**EXERCISE DESCRIPTION:**
Scan the material for the word "shape" and return every matching line.

**SUPPLIED INFORMATION:**
· · · ·
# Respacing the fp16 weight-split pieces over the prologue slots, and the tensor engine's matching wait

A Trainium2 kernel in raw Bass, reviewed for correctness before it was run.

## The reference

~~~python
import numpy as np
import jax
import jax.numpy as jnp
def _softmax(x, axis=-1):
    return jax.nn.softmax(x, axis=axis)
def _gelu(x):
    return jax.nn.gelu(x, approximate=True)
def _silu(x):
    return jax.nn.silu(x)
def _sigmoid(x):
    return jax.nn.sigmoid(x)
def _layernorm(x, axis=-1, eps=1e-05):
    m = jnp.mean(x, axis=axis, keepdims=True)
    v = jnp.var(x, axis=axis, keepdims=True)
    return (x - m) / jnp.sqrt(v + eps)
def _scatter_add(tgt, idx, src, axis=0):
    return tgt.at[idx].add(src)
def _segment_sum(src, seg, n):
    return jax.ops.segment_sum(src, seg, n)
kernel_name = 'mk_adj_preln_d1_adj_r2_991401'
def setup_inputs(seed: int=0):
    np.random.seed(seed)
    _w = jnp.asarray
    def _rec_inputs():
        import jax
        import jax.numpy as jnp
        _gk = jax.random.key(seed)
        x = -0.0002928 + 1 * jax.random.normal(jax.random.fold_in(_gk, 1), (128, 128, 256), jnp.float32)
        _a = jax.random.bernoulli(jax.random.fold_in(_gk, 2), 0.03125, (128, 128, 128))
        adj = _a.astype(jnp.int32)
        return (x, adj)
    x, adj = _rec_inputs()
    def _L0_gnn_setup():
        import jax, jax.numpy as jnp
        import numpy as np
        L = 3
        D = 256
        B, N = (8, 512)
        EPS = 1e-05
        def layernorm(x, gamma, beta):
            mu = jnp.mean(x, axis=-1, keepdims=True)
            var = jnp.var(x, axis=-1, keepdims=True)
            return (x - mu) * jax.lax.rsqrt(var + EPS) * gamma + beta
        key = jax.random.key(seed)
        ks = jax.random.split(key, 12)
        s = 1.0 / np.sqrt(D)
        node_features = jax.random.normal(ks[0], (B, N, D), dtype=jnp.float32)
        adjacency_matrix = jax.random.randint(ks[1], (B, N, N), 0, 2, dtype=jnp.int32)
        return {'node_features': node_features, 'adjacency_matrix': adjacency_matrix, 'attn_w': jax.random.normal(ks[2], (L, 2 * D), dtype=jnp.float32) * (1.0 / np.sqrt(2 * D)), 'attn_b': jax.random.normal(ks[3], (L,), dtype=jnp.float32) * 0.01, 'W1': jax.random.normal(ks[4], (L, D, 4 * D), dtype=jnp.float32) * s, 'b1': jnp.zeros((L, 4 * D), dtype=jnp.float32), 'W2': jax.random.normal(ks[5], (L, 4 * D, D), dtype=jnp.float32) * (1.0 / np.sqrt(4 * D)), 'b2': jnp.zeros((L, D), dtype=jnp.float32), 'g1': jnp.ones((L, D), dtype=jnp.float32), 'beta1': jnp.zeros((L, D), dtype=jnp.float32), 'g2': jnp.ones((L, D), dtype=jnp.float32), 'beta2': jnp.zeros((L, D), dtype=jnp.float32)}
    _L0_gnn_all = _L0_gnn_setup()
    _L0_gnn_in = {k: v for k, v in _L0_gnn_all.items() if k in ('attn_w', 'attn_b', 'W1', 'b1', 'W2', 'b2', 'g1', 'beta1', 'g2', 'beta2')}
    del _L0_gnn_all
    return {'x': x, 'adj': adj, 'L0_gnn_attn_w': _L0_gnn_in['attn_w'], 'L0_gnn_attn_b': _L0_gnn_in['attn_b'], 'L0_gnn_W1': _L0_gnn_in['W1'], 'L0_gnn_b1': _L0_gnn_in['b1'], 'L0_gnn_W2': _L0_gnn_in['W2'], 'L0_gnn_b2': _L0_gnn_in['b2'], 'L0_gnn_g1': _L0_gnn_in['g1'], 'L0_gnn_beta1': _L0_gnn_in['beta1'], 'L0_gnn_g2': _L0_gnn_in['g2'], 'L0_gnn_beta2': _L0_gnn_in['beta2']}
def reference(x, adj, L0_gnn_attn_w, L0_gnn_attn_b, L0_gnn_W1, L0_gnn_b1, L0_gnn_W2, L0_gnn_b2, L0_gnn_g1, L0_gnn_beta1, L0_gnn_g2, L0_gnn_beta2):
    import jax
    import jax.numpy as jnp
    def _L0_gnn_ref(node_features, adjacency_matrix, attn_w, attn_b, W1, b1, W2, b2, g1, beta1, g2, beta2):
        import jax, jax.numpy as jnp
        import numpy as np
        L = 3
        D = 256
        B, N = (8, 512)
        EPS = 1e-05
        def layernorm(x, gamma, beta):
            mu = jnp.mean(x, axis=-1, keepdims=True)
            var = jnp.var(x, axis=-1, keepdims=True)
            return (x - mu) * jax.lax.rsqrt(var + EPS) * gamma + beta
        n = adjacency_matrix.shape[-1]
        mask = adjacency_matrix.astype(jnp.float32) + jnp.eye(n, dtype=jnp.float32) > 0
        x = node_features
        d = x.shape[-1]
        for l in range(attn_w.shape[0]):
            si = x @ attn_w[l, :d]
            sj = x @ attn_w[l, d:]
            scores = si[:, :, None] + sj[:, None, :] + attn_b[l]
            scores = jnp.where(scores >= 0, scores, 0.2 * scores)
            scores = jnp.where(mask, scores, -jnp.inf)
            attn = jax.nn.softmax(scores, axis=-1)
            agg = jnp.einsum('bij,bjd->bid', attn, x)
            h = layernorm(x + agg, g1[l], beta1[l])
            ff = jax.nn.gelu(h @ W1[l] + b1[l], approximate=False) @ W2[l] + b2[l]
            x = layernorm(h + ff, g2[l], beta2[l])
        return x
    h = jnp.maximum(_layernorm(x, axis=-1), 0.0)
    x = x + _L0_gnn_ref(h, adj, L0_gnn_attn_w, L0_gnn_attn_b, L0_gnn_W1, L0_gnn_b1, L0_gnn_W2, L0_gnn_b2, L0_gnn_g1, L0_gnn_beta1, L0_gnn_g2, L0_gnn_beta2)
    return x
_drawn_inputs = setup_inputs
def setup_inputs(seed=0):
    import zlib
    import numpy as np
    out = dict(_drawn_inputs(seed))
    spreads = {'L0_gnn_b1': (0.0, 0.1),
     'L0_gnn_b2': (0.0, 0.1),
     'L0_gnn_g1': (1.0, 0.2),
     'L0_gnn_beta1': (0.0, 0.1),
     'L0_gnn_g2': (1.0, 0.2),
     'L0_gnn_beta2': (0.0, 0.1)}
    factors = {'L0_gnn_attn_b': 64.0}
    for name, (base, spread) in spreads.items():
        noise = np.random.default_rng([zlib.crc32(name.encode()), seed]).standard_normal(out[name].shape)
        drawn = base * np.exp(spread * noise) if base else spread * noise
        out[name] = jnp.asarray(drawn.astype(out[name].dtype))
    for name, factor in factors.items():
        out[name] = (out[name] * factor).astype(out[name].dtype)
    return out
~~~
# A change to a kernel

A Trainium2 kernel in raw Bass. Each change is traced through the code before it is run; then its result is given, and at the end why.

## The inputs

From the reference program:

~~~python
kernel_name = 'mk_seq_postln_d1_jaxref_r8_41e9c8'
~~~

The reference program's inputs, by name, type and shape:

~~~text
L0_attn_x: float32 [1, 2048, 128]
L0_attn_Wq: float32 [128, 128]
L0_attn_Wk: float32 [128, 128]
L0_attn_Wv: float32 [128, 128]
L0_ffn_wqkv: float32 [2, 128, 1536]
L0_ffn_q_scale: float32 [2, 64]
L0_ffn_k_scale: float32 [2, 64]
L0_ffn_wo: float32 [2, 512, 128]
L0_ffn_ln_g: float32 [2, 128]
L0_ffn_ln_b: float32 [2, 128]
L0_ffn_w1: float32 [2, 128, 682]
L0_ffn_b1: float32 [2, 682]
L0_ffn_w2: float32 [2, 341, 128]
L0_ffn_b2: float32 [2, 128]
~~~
· · · ·
**REPLY TO THE EXERCISE:**
        n = adjacency_matrix.shape[-1]
        d = x.shape[-1]
        for l in range(attn_w.shape[0]):
        noise = np.random.default_rng([zlib.crc32(name.encode()), seed]).standard_normal(out[name].shape)
The reference program's inputs, by name, type and shape:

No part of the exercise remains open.